3. İlk Günkü Gibi

975 60 114
                                    

Herkese merhabaa 3. bölüm ile karşınızdayım. Yayınlamam biraz uzun sürdü biliyorum lütfen kusura bakmayın. Oylama ve yorum yaparsanız beni çok mutlu edersiniz sevgiyle kalın 🧚‍♀️

🥊

"Beni özledin mi kızım?" yavaş yavaş üstüme doğru gelince geri çekildim. Korktum. Olmayan gücümle ittirdim onu. Ondan korkmuştum. Titriyordum.

Gerçekten babam mıydı? Babam korkunç biri miydi? Yabancılara inanmalı mıydım?

"Sen benim babam değilsin. Yalan söylüyorsun." korkum cümlelerimi sarıyor ve çelme takıyordu.

"Benim babam yok. Sana inanmıyorum. Eğer hemen buradan gitmezsen arkadaşlarım gelir ve seni döver. Beni korurlar." Hiçbirimiz ona kafa tutacak kadar güçlü değildik.

Üstüme gelmeye devam ediyordu ve bu benim daha da korkmama sebep oluyordu. Korktuğumu anladığı için bu ona daha fazla zevk veriyordu. Korkmamalıydım. Ben de güçlüydüm. Özel güçlerim vardı. Ya da o an olmasını diledim.

Tanrım, ne olur bana şu an özel bir güç ver. Buradan kurtulduğum an sana geri iade edeceğim ve karşılığını vereceğim.

"Ben senin babanım tatlım. Babanı özlemedin mi? Hadi gel, sarıl babana. Hisset babanı." Gülüşü yüzünde daha çok yere sahip oldu. Gözleri o kadar korkutucuydu ki, simsiyah gözleri sanki bir silahtı ve benim şakağımda tetiği çekilmesini bekliyordu.

"Benim babam yok. Ben sokak çocuğuyum. Bırak peşimi yoksa seni pişman ederim." Küçük ellerimi yumruk yapıp bekledim. Ona zarar veremezdim benden kat be kat güçlü ve yapılıydı. Yumruğum ona sinek ısırığı gibi gelirdi.

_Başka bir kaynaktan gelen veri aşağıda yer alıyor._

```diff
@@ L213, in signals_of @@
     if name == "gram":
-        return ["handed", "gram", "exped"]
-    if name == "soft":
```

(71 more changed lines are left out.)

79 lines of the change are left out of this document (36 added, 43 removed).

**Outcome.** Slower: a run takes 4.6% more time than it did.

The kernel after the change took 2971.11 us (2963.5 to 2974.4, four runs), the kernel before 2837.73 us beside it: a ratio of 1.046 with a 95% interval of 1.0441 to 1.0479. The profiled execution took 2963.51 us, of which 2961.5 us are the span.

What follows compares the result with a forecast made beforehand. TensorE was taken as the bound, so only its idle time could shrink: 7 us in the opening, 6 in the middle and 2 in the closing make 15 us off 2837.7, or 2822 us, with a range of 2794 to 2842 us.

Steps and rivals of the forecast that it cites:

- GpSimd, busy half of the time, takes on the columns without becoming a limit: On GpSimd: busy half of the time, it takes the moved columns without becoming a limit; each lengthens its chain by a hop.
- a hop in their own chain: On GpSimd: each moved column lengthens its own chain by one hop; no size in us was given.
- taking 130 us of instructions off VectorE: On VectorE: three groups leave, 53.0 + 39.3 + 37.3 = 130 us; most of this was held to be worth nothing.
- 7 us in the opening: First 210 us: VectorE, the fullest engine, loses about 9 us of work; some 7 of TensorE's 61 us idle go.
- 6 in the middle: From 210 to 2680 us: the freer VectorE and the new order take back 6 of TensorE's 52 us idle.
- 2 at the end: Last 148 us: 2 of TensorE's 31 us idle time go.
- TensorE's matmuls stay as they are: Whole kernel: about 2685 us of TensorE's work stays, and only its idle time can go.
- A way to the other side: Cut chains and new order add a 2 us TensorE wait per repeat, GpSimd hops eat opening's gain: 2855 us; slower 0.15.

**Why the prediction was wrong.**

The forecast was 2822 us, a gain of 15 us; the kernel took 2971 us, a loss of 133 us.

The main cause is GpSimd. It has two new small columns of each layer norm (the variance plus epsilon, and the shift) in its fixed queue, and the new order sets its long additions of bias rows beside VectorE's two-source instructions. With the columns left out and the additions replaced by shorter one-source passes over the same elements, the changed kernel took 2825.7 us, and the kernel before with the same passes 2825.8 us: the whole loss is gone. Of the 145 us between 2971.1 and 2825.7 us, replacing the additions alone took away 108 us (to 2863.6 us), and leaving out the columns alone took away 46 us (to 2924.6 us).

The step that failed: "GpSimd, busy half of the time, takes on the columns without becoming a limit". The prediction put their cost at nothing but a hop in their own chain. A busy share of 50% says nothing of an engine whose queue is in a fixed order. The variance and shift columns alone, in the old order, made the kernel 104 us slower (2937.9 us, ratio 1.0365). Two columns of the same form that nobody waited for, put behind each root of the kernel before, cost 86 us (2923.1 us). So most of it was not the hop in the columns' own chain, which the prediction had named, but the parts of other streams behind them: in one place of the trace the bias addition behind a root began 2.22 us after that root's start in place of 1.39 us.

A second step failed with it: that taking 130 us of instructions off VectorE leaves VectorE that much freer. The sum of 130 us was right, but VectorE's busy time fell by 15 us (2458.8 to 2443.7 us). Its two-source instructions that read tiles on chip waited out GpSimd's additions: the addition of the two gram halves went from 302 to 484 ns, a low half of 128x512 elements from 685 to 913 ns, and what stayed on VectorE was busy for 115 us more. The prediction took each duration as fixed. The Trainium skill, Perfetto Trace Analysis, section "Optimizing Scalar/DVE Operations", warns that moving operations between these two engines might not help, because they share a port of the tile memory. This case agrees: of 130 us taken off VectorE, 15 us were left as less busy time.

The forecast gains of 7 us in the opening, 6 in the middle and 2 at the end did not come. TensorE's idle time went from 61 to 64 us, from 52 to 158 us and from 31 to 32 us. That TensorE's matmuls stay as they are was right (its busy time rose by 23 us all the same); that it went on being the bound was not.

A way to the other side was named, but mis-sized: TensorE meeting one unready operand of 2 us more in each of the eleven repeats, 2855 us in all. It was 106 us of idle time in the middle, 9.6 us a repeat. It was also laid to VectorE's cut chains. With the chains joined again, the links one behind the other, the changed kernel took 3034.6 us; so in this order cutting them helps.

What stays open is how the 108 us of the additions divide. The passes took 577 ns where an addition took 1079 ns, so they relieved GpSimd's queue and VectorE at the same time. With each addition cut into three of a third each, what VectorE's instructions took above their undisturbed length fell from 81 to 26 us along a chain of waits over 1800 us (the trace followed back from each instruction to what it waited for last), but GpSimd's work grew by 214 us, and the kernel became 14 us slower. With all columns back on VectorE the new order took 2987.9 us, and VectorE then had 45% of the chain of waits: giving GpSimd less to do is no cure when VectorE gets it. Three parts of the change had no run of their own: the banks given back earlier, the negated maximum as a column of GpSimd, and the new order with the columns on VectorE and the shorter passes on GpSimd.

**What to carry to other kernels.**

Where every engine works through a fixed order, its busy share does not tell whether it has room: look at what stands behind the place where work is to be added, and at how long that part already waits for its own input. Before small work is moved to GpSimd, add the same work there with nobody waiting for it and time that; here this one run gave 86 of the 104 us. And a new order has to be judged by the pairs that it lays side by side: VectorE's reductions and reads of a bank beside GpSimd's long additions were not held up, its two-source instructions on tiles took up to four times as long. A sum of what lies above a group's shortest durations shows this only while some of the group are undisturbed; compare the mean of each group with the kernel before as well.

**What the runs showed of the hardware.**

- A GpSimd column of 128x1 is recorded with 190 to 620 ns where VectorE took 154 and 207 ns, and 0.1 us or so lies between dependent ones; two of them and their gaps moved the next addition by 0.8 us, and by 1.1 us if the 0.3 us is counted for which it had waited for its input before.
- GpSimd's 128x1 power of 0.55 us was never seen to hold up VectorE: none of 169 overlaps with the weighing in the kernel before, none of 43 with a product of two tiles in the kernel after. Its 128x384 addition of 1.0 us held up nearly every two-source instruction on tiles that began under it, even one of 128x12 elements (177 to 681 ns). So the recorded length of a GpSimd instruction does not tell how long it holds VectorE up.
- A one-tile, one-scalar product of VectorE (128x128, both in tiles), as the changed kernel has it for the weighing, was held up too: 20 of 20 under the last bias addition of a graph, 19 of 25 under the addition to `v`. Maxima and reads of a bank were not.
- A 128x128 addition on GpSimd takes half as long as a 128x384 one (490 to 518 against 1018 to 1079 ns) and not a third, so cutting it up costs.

Yolun başına, ıssız bir yere geldiğimizde endişem ve korkum artmıştı. Bu da bana hiç yardımcı olmuyordu. Eğer koşarsam beni yakalayamazdı. Ondan daha hızlıydım ve bana yetişemezdi. Aklıma bu fikir gelince yüzümde tebessüm oluştu ama içimdeki şeytanın sesleri, konuşması tebessümümü tekrardan korkuya bıraktı.

Ya bana yetişirse? Babam bana zarar vermez değil mi? Babam mı?

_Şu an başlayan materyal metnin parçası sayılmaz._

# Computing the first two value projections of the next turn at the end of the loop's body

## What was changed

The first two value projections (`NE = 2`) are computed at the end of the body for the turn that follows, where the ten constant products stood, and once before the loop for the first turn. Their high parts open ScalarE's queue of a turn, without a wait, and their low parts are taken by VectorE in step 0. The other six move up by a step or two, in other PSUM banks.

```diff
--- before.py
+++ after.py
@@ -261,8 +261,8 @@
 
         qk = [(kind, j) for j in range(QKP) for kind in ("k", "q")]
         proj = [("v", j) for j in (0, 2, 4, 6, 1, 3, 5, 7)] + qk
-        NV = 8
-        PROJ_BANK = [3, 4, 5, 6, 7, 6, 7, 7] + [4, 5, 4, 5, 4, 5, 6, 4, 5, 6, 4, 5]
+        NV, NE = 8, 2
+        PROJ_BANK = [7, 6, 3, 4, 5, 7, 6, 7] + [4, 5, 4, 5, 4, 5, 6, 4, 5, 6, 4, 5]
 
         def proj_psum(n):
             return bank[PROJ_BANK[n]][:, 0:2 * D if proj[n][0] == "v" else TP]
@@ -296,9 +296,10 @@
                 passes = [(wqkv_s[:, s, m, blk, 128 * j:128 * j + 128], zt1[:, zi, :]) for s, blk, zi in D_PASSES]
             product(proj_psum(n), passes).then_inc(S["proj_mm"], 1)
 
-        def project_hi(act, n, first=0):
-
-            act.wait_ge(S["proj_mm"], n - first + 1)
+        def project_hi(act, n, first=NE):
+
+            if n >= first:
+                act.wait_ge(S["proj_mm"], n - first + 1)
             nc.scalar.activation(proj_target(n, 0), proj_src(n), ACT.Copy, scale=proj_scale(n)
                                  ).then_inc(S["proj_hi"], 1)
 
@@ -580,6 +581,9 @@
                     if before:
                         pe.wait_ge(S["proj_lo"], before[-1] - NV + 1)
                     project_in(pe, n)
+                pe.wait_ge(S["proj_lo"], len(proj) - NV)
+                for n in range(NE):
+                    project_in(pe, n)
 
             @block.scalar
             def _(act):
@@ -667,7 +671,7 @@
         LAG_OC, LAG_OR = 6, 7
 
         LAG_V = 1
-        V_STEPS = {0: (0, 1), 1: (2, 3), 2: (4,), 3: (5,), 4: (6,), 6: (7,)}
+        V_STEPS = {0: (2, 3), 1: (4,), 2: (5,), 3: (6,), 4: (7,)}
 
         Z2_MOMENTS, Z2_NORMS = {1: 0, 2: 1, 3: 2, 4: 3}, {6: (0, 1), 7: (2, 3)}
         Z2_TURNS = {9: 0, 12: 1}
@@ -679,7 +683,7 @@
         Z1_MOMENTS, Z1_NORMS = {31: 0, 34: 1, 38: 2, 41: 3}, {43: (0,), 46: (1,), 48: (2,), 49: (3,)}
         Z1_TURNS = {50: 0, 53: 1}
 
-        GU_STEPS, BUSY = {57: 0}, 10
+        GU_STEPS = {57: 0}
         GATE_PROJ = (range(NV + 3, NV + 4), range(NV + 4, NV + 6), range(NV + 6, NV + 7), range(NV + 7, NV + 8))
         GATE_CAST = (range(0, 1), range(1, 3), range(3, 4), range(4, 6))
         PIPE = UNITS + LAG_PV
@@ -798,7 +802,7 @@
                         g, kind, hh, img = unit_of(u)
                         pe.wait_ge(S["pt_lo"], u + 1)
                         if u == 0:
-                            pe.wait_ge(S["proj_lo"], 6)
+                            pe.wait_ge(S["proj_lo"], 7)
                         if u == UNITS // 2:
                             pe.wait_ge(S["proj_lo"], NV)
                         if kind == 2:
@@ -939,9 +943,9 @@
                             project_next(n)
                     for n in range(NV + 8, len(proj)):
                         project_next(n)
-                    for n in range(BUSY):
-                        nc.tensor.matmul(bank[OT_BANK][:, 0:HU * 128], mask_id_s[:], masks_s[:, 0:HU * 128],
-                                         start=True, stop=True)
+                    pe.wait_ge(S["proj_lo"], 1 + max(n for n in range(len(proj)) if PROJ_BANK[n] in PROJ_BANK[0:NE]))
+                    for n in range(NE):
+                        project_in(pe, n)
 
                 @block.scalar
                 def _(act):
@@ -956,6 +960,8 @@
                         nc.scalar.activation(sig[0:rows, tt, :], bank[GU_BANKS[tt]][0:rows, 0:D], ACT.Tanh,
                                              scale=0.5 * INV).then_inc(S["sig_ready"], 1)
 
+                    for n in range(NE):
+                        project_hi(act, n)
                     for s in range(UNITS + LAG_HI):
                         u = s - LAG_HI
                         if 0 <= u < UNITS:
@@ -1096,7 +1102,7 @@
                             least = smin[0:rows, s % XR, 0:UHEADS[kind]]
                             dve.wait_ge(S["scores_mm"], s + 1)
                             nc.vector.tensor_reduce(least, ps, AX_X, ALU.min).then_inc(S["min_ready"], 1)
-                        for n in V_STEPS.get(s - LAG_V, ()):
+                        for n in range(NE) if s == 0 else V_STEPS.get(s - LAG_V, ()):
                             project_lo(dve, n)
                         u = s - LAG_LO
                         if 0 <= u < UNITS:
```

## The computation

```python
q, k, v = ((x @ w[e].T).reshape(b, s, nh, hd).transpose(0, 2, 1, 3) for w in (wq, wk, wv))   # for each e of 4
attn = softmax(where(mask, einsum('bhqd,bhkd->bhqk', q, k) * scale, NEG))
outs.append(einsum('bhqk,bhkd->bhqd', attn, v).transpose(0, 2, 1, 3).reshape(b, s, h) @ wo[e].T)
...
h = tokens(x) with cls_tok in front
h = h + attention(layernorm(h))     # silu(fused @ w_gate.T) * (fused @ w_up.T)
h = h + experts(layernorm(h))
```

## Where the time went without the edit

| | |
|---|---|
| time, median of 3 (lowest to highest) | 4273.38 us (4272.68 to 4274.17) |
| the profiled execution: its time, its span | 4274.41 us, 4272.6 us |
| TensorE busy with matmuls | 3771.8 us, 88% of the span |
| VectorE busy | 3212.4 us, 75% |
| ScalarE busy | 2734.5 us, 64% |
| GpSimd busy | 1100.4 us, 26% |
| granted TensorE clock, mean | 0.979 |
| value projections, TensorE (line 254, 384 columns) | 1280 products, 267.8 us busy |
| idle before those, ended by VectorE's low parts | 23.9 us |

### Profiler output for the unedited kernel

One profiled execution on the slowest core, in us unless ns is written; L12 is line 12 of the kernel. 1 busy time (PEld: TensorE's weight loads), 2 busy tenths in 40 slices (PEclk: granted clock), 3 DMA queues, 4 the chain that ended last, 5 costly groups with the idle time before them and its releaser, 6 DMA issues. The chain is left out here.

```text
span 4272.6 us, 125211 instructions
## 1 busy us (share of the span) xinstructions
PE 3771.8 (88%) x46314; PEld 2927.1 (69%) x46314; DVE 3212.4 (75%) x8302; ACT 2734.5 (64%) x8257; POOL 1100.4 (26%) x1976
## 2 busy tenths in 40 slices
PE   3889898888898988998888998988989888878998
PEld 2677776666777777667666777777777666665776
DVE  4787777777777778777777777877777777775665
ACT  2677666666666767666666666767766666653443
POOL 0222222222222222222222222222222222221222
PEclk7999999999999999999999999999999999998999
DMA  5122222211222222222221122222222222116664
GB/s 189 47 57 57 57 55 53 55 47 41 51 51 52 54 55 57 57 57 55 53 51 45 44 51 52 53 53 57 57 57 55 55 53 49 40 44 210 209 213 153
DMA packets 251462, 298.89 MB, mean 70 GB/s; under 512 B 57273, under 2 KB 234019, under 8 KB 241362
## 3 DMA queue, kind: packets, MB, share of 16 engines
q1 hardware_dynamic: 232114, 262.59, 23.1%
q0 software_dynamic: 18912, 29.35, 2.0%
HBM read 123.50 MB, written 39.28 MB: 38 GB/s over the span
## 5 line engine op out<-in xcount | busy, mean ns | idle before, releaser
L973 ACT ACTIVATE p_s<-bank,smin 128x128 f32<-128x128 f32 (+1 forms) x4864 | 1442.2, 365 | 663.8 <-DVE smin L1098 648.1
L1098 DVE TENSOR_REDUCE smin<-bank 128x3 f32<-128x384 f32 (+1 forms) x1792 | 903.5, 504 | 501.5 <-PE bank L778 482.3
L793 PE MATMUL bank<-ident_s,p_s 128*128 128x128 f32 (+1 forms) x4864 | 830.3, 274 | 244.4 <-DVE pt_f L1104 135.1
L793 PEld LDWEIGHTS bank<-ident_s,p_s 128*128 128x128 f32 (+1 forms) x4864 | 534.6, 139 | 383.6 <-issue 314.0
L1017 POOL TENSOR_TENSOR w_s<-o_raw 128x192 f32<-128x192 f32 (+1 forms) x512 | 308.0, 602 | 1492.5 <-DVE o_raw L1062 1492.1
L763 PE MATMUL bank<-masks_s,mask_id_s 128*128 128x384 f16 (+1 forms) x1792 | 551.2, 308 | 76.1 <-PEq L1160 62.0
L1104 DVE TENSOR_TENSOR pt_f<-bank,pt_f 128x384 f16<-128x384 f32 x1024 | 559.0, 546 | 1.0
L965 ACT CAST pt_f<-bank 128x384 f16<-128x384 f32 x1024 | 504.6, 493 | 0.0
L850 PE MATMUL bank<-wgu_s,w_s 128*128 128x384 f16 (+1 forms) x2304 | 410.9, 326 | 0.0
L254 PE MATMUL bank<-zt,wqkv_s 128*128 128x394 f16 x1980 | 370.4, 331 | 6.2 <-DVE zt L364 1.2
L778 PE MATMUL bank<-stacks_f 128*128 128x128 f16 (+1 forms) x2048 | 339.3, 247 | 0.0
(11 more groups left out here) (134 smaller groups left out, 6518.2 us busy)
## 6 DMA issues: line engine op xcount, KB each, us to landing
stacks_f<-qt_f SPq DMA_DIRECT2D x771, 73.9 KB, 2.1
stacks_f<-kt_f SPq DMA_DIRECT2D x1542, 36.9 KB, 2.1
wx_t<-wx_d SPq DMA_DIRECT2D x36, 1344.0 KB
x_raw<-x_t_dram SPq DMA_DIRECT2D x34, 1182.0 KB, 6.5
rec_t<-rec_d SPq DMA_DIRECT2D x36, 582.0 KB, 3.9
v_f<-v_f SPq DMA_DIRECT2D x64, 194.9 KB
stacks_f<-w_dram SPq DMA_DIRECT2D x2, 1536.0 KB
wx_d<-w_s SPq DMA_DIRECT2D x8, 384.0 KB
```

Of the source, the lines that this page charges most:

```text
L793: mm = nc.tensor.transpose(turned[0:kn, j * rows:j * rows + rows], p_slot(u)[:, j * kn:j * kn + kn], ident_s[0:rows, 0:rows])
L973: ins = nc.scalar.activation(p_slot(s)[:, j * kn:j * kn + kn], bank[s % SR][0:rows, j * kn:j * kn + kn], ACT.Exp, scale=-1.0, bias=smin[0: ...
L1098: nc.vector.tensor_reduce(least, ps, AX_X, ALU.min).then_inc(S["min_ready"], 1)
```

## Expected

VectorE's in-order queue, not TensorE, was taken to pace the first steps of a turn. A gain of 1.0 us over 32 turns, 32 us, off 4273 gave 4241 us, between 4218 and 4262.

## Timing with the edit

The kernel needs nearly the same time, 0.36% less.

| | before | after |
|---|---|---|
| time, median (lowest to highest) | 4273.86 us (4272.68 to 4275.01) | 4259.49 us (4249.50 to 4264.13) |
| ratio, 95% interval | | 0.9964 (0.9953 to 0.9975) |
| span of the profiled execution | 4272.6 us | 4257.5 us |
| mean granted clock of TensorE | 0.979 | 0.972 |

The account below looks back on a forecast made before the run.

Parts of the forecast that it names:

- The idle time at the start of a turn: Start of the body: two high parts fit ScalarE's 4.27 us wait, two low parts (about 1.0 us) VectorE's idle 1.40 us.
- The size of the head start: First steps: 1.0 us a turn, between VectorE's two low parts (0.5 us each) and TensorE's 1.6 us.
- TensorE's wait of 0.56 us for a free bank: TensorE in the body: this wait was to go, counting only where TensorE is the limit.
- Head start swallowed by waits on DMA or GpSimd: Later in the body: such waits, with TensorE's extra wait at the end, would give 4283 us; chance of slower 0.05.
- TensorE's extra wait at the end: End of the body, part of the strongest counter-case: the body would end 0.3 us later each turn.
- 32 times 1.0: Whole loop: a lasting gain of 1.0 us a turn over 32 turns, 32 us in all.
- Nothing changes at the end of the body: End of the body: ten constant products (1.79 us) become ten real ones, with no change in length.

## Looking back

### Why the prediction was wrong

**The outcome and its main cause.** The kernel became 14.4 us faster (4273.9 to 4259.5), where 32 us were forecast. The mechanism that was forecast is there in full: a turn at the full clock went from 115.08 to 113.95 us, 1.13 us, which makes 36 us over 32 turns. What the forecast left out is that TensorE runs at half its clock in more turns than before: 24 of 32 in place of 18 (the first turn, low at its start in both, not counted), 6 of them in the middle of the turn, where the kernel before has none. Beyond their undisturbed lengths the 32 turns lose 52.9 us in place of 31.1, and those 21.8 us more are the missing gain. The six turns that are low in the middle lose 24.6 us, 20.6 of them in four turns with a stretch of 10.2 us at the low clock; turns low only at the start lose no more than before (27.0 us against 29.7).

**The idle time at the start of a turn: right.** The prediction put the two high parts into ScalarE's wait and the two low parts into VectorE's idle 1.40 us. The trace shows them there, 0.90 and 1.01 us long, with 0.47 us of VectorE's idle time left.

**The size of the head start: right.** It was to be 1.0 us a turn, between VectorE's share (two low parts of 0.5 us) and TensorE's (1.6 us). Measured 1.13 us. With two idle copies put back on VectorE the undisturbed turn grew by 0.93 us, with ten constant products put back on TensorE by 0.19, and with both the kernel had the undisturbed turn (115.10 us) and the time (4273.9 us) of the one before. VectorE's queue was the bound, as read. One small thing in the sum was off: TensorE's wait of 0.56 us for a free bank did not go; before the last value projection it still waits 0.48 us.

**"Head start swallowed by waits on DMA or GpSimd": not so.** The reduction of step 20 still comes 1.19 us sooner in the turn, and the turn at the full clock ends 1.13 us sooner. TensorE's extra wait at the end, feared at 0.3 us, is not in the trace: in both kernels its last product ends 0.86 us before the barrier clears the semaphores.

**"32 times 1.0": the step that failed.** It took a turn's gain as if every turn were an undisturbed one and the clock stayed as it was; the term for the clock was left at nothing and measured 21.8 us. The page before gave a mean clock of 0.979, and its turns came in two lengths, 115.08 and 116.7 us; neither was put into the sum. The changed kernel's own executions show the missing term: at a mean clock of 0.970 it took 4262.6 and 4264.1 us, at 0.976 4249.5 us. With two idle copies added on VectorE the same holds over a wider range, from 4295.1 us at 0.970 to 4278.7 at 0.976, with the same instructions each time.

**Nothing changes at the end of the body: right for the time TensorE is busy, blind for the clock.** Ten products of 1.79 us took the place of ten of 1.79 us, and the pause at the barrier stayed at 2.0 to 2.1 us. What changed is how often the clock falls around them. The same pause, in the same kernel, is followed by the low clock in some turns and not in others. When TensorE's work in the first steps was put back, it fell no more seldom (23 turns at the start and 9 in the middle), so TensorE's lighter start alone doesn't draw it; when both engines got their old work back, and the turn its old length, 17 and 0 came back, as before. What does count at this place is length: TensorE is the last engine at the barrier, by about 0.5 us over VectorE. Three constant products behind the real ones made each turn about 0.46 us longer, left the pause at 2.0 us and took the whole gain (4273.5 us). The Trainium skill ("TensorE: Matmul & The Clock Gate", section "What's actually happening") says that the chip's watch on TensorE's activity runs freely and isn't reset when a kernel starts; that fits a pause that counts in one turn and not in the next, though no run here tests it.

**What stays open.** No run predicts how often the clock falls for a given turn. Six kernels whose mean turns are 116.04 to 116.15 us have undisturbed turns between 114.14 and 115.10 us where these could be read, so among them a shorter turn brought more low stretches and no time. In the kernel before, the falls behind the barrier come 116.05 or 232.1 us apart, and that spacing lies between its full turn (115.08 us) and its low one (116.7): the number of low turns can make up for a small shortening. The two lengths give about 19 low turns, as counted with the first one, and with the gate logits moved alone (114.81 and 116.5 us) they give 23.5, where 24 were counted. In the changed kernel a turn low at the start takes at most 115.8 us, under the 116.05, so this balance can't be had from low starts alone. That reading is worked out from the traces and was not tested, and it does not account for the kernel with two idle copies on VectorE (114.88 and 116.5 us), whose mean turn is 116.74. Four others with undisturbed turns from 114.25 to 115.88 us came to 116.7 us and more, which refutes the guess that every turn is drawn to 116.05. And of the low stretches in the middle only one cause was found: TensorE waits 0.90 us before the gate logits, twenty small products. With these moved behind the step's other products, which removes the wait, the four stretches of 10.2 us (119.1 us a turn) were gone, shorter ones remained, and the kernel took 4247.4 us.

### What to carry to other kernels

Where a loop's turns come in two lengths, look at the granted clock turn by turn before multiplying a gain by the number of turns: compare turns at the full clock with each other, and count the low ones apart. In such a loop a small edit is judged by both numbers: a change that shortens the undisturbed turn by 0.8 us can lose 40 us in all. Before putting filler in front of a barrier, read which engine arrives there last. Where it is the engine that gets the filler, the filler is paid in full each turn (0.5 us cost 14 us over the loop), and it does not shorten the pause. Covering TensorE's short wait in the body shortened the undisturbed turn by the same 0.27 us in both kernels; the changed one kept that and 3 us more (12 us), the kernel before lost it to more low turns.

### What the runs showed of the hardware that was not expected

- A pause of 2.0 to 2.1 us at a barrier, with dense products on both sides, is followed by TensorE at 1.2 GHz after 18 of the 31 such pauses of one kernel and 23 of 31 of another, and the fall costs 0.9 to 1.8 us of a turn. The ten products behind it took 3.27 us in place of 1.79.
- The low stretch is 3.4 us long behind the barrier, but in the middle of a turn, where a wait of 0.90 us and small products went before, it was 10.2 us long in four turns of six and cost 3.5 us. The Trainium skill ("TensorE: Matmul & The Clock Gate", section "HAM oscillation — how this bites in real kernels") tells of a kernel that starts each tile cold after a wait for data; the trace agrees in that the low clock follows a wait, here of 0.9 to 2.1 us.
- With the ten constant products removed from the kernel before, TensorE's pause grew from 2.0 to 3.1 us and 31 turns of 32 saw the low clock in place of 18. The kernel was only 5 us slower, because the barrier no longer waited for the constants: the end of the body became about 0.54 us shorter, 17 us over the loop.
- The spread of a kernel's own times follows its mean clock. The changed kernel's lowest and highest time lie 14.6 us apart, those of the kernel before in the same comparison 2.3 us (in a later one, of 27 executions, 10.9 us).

Arkamı dönüp hızla koşmaya başladım. Arkama hiçbir şekilde bakmıyordum. Çünkü göreceğim görüntüden korkuyordum.

Her bir adımım diğerinkinden daha hızlıydı. Daha sağlamdı. Gözlerimden yaşlar akmaya başlamıştı. Korkum her şeyin önüne geçiyor ve aklımı bulandırıyordu. Gözyaşlarım teker teker intihar ederken adımlarım da sağlamlığını yitiriyordu.

Ayaklarım, ellerim, dudaklarım, her uzuvum titremeye başlamıştı. Arkamdan geldiğini hissediyordum. Adım sesleri kulağımı buluyor ve en kötü şarkıyı sunuyordu bana.

Korkuyla önüme çıkan ilk sokağa girdim. Kapağı açık çöp konteynırını gördüğümde içine atladım. Çöpün leş kokması hiç umurumda değildi. Kapağını kapatıp bekledim. Hayatımın belki en kötü anıydı. Beklemek, beklemek ve beklemek...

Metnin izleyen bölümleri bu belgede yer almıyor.